Minimal alias swap via the Azure Cognitive Search REST API (conceptual HTTP call):
// PUT https://<searchService>.search.windows.net/indexes/aliases/documents-active?api-version=2021-04-30-Preview
// body: { "indexes": ["documents_v2"] }
async Task SetIndexAliasAsync(HttpClient http, string searchEndpoint, string aliasName, string indexName, string apiKey)
{
http.DefaultRequestHeaders.Clear();
http.DefaultRequestHeaders.Add("api-key", apiKey);
var url = $"{searchEndpoint}/indexes/aliases/{aliasName}?api-version=2021-04-30-Preview";
var body = new { indexes = new[] { indexName } };
var resp = await http.PutAsJsonAsync(url, body);
resp.EnsureSuccessStatusCode();
}
Notes:
- Alias/atomic-swap support varies by vector-store. Azure Cognitive Search supports index aliases which you can flip atomically; Pinecone offers namespace/versioning patterns. Choose the mechanism supported by your store and plan rollbacks (keep the previous index for a grace period).
- Test the alias swap in a staging environment and include health-checks (sample queries, precision metrics) before flipping the alias in production.
9) Edge cases and resiliency
- Missing permissions: gracefully skip items that the agent lacks permission to read and record them in the run report for administrators.

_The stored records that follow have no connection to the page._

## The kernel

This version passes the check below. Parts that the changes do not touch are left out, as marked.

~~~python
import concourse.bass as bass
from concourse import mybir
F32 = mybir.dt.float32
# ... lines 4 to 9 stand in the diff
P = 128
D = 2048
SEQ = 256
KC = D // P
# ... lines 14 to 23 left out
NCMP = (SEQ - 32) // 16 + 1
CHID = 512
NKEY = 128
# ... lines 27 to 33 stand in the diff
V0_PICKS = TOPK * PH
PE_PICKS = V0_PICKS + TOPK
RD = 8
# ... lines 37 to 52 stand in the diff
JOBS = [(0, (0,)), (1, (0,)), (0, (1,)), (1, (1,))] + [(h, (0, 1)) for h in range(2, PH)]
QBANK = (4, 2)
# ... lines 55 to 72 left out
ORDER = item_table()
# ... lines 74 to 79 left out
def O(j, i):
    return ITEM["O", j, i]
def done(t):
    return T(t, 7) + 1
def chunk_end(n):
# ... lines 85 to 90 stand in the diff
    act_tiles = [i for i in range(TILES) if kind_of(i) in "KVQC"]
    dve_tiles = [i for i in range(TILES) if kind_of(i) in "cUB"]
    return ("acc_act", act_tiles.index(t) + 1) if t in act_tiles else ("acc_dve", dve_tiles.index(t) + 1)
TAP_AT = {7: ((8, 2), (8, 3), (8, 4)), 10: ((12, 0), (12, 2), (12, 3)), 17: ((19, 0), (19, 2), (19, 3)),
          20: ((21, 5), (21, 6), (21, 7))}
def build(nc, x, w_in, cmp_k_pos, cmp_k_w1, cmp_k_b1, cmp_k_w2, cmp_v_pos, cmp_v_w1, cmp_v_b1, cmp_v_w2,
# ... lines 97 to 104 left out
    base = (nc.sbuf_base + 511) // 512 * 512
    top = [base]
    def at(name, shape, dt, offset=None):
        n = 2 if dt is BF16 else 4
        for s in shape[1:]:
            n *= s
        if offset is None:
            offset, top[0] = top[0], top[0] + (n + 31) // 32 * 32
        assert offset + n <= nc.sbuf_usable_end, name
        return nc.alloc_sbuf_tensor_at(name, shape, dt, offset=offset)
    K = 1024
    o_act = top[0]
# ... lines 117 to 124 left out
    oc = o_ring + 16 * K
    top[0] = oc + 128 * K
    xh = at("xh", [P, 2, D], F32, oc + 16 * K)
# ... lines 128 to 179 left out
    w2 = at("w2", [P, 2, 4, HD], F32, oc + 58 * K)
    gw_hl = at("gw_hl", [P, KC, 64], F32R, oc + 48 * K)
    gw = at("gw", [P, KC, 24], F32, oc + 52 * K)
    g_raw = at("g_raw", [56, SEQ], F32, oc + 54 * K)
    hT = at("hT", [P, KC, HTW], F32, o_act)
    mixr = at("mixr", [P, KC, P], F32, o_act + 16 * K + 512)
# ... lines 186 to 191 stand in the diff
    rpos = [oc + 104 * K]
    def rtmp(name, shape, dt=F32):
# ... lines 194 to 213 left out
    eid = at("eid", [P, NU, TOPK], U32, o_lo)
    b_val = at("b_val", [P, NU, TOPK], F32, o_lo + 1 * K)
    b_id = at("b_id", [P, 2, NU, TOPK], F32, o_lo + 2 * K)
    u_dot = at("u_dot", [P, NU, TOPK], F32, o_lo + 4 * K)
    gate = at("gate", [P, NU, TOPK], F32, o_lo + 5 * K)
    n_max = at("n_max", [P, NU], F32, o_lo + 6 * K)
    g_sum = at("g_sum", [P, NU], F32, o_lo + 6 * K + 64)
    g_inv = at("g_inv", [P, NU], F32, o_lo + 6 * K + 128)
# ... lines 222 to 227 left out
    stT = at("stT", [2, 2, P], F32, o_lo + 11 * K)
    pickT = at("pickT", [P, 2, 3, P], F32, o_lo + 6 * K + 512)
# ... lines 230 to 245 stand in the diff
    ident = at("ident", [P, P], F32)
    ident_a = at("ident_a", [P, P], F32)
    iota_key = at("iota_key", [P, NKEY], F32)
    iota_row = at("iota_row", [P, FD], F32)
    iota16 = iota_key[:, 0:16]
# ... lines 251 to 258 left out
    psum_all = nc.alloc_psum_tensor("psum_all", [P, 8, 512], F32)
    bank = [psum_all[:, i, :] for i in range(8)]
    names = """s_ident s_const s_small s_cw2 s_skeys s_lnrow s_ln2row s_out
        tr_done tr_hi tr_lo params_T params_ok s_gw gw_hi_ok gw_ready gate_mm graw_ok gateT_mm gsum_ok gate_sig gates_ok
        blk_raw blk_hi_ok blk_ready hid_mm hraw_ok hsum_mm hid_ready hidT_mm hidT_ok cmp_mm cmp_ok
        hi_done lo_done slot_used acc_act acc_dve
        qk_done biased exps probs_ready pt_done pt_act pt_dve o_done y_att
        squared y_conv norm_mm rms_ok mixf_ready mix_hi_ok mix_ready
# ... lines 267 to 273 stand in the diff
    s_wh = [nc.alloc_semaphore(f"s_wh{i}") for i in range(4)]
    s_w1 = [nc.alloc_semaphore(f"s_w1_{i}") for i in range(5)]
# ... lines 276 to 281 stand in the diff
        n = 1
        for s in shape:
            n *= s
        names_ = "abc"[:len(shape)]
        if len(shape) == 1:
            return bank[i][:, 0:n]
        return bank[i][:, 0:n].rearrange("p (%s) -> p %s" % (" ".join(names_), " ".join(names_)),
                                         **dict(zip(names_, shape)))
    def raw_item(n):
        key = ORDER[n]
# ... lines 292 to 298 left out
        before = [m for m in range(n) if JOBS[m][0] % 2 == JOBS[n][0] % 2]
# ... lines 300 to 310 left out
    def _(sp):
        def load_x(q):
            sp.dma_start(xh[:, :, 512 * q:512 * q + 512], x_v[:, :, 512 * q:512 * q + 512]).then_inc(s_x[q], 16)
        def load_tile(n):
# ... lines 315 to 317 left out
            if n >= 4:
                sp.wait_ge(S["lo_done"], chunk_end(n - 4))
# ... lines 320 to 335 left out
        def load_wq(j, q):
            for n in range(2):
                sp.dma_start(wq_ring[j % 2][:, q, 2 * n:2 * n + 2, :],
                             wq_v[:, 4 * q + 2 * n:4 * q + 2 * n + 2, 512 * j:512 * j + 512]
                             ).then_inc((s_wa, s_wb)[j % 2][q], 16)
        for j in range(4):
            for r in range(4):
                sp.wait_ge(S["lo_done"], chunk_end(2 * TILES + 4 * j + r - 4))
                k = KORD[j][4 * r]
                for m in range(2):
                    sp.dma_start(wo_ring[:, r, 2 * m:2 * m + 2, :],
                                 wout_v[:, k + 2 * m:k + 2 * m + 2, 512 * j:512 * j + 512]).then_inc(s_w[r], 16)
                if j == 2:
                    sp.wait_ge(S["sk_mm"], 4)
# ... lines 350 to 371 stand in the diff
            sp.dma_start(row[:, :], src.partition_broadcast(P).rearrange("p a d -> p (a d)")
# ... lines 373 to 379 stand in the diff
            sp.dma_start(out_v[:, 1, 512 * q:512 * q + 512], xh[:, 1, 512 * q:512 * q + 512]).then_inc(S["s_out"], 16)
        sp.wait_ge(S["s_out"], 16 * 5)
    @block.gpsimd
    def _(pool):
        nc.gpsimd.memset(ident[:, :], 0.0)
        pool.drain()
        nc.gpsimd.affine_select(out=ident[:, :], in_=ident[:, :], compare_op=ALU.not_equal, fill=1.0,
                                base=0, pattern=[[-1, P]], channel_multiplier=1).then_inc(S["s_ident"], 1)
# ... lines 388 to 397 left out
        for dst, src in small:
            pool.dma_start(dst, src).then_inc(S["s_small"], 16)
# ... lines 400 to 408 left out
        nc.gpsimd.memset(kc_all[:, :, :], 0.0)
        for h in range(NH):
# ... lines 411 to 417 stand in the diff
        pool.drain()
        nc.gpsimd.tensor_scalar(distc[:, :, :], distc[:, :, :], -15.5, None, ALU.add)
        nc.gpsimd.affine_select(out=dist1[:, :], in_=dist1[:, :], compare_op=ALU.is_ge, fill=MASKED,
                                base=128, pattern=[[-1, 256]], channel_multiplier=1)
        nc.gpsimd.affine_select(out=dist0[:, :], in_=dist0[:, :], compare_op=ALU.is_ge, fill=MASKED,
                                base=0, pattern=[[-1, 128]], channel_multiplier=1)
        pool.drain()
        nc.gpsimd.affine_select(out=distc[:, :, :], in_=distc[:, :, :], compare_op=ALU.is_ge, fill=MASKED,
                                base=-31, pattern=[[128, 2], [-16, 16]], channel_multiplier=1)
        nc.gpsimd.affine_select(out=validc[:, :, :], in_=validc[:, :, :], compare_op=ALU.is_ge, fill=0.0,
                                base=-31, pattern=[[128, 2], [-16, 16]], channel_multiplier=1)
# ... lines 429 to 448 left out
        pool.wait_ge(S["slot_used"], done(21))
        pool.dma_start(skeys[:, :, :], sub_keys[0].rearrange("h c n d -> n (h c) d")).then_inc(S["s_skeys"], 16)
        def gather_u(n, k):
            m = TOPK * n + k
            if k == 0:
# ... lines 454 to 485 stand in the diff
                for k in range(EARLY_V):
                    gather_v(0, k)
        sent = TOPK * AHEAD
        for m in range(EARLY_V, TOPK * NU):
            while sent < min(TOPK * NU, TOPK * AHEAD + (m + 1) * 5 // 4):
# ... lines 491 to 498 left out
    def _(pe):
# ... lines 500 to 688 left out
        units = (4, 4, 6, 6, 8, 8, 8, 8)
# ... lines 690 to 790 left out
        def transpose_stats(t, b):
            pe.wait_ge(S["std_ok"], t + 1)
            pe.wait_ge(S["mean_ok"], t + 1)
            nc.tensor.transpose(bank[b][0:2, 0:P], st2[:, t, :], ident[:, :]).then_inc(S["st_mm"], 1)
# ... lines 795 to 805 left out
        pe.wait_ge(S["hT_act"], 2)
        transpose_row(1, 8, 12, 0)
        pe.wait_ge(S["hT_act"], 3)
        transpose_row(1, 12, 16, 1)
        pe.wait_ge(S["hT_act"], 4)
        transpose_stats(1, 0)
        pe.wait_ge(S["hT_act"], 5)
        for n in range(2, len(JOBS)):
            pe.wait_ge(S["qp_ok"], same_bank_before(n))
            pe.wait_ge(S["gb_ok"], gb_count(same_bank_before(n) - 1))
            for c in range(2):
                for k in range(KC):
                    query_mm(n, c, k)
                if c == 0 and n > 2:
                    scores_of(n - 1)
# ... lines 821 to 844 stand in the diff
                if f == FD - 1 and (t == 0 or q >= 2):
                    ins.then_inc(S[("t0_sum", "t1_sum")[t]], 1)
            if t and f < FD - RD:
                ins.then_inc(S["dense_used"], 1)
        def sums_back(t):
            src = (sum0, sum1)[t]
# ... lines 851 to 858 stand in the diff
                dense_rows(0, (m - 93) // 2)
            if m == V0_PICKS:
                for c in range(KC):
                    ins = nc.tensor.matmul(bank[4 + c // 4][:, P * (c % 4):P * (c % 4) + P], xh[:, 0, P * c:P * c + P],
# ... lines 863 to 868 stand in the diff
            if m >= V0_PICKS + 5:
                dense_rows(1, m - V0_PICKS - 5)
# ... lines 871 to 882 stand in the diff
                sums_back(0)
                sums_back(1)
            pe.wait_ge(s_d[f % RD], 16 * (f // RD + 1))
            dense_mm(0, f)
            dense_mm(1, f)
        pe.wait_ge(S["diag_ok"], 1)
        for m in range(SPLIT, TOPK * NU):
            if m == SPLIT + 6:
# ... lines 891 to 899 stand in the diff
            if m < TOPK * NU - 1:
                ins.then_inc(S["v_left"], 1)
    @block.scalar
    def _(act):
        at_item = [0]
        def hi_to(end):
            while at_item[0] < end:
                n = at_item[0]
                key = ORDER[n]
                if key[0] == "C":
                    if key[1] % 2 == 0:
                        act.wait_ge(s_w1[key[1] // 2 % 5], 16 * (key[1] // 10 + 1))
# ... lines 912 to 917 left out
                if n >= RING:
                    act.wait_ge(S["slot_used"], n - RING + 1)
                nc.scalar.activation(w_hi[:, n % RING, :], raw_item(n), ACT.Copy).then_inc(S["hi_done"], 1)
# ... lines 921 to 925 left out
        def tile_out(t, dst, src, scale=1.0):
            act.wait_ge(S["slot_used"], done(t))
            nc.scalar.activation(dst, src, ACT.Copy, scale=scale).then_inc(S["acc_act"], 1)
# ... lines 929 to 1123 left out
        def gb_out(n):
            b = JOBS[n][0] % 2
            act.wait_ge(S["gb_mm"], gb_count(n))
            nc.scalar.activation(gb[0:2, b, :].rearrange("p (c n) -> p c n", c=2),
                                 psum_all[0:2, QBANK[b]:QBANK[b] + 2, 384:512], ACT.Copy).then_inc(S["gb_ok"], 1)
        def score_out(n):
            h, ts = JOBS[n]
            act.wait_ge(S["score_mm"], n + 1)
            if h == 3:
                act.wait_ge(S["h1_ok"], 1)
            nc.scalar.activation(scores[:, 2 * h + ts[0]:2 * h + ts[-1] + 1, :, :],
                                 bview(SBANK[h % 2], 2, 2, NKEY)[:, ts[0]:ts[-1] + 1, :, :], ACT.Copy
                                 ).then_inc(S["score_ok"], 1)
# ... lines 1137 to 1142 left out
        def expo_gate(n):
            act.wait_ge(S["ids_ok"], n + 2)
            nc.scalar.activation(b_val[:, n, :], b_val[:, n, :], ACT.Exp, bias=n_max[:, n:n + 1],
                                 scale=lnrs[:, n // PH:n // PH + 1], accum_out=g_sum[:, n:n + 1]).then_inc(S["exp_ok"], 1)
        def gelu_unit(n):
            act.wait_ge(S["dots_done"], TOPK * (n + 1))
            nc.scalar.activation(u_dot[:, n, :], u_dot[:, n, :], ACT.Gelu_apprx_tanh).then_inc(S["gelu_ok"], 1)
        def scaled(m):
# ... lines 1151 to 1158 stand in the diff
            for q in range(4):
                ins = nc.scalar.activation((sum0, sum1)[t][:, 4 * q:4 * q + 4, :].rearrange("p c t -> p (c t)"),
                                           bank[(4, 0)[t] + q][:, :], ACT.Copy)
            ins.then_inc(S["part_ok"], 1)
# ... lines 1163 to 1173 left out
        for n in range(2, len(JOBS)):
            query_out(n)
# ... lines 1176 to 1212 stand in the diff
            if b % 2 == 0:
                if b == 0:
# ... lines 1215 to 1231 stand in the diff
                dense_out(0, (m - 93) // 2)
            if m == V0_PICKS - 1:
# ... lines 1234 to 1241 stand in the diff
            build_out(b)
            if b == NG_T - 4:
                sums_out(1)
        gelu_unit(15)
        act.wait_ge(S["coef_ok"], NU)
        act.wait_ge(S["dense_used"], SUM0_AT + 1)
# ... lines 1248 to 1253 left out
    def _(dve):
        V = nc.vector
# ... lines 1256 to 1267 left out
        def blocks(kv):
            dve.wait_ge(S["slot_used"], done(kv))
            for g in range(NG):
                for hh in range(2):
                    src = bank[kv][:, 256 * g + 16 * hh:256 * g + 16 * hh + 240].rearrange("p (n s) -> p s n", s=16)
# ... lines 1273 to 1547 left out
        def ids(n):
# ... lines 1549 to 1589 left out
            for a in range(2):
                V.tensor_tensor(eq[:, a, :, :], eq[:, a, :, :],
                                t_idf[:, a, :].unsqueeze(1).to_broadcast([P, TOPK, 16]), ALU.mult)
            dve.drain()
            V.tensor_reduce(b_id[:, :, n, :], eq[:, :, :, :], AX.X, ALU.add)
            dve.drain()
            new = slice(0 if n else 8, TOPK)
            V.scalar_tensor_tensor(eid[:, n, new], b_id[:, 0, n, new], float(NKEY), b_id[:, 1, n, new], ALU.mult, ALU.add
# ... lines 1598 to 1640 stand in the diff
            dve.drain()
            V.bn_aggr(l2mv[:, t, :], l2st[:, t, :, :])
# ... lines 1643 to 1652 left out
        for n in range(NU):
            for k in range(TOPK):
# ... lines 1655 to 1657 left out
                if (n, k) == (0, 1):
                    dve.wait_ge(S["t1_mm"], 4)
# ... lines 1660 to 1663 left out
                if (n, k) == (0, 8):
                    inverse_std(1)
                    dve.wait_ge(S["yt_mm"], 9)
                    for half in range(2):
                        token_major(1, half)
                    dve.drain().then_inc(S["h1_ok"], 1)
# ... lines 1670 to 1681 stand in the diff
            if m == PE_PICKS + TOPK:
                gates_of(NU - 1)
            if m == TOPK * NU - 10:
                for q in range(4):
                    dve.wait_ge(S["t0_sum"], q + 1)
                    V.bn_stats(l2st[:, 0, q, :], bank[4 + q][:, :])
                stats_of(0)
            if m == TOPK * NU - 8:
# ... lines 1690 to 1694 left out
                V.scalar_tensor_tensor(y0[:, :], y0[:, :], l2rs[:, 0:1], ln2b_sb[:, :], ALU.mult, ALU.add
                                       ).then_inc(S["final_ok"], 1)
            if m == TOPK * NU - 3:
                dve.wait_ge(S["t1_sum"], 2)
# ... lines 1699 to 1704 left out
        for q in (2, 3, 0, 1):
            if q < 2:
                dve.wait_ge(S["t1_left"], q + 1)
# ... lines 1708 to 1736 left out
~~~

- Large attachments: only index attachments allowed by policy; store pointer to attachment instead of content if attachments are binary or exceed thresholds.
- Concurrent modifications: use ETag/version to detect races and either requeue or skip depending on policy.
10) Summary / checklist before production
- Use least privilege OAuth scopes and incremental/delta APIs.
- Tag vectors with embed model id; plan for safe reindexing when models change.
- Persist an atomic last-run state per source and use delta tokens when available.
- Monitor embed and query costs; implement quotas and retention to control storage and compute spend.
- Enforce ACL-based filters at query time and audit all indexing/query operations.